Rising costs cannot be met with current demand
İlker Onel, President of the Istanbul Merchants Club, stated that the expectations that domestic demand will fall further and interest rates will tighten have pushed the real sector to be cautious, and that there have been employment reductions in the service sectors. Stating that a minimum wage increase of 40-50 percent is expected, Onel said, “It is clear that the costs incurred cannot be met with the current demand. Therefore, companies will reduce employment as the last option. There is already an increase in the number of companies closing down, which shows that the downward acceleration in employment will continue.” Pointing out that October and November were realized well below expectations due to the increase in financing costs, increase in operational costs and increases in raw material prices, Onel said, “There are decreases of up to 40 percent in sales volumes. On a seasonal basis, these are the lowest levels of the last 10 years. There were such periods in the past, but one instrument was always good. Either interest rates were low, the exchange rate was good or the domestic market was active. Currently, none of the instruments are good.” Drawing attention to the increases in operation costs, Onel said, “Even the costs of machine equipment repairs have increased significantly. There is talk of 100-150 percent increases in workplace rents. When we look at all these, we may experience a period in which the appetite for doing business is not much, and those who have money will stay in deposits for a while in the first 6 months of 2024.”

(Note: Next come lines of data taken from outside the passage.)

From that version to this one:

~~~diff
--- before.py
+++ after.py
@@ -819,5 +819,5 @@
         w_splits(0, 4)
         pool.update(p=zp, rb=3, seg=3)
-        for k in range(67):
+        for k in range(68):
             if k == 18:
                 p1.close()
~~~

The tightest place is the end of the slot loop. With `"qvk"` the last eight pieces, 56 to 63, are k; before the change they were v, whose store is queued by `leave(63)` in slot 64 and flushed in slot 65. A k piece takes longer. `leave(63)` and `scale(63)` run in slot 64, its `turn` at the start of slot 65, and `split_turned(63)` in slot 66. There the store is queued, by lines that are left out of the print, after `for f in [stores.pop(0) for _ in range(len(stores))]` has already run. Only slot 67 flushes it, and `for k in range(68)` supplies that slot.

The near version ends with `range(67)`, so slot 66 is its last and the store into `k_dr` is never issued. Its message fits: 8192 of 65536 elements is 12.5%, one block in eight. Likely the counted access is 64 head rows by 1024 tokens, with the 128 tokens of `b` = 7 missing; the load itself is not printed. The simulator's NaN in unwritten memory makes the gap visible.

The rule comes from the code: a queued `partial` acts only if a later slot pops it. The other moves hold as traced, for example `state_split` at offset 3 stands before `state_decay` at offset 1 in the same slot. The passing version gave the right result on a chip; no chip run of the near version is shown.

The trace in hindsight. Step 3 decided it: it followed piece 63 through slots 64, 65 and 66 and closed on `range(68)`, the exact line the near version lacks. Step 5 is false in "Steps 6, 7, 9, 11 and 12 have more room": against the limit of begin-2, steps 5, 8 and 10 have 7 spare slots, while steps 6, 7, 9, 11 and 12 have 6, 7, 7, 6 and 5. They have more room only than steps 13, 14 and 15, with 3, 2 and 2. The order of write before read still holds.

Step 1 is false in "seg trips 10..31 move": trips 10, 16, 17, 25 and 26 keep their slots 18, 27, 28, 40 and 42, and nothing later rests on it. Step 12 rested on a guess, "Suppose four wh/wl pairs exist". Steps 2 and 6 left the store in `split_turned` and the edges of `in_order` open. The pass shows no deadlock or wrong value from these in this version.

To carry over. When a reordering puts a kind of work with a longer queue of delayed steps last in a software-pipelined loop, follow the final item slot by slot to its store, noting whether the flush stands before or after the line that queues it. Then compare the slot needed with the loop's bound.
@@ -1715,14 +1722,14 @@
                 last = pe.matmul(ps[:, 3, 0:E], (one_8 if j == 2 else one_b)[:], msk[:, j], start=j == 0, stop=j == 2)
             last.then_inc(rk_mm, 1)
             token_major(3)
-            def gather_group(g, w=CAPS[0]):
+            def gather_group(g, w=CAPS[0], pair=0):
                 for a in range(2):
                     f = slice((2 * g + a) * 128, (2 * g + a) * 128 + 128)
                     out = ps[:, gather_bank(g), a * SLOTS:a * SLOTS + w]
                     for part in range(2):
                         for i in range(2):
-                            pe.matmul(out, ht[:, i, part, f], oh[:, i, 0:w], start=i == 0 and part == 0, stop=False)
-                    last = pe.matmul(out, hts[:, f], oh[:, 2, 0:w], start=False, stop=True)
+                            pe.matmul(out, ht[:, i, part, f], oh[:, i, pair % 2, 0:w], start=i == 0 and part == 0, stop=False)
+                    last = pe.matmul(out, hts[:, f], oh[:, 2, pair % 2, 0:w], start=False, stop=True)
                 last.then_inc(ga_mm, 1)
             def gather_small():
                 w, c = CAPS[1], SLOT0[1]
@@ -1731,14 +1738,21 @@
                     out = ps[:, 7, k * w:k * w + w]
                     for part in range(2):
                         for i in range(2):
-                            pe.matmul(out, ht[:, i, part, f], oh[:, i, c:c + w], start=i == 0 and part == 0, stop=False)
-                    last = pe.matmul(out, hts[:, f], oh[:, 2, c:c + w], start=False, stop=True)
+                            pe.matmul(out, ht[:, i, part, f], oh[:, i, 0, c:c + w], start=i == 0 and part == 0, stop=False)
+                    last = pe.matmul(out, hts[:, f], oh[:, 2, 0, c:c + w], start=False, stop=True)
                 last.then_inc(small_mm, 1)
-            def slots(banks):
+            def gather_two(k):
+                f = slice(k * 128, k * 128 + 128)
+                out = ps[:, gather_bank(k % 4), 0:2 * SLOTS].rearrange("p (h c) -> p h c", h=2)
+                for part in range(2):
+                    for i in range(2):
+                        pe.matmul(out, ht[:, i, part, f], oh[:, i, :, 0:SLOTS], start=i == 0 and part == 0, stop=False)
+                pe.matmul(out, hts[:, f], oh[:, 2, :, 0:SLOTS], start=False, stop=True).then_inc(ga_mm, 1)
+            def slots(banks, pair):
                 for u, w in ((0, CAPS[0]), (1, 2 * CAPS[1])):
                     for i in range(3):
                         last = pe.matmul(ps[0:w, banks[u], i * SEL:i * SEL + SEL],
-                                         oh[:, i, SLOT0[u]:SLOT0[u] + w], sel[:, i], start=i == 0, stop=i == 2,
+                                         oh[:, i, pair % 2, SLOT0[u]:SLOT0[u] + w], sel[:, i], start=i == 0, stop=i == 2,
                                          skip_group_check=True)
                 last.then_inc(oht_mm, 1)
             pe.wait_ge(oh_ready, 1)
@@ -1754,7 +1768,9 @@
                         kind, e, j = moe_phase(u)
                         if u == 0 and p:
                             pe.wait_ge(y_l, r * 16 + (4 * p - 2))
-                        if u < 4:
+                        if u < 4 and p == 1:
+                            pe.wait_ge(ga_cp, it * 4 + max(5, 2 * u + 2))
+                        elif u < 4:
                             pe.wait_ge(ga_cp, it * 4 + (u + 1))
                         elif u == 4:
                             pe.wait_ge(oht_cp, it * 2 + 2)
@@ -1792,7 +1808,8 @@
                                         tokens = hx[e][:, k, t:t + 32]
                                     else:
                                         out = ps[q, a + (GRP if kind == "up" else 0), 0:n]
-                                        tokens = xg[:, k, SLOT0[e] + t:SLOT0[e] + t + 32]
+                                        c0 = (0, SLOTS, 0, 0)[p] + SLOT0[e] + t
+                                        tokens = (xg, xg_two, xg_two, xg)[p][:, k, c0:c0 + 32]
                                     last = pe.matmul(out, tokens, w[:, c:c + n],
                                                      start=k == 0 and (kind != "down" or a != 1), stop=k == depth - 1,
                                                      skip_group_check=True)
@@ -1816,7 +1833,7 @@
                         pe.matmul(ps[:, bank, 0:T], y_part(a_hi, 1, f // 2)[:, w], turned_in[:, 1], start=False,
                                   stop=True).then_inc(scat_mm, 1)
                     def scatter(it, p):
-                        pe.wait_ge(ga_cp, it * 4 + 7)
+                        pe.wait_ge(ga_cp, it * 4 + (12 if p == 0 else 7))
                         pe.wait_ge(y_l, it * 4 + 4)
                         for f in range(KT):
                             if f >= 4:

Restaurants lost 20% of customers in 2 months
The food and beverage sector is one of the sectors directly affected by both the increase in labor costs and the declining purchasing power. Kaya Demirer, President of the Tourism Restaurant Investors and Gastronomy Enterprises Association (TURYİD), stated that the number of guests in the sector has decreased by around 20 percent and that there are also problems in the supply of personnel. Stating that the sector is still working with a shortage of staff and therefore savings in staff are not on the agenda, Demirer pointed out that the biggest problem of the sector is the decline in purchasing power. Companies were able to reflect the increasing costs to customers with a one month delay Demirer said and therefore suffered losses. Demirer expects the recovery in the food and beverage sector will no longer continue. The sector which shrank by 20 percent in the pandemic had gradually recovered until August 2023. “This trend will no longer continue. New entrepreneurs will be the ones who will suffer the most here. New generation investors who are not used to the dynamics of the sector and the inflationary environment will have a hard time. Chain businesses will of course put the brakes on new branch openings and will go to close some inefficient locations” Demirer said.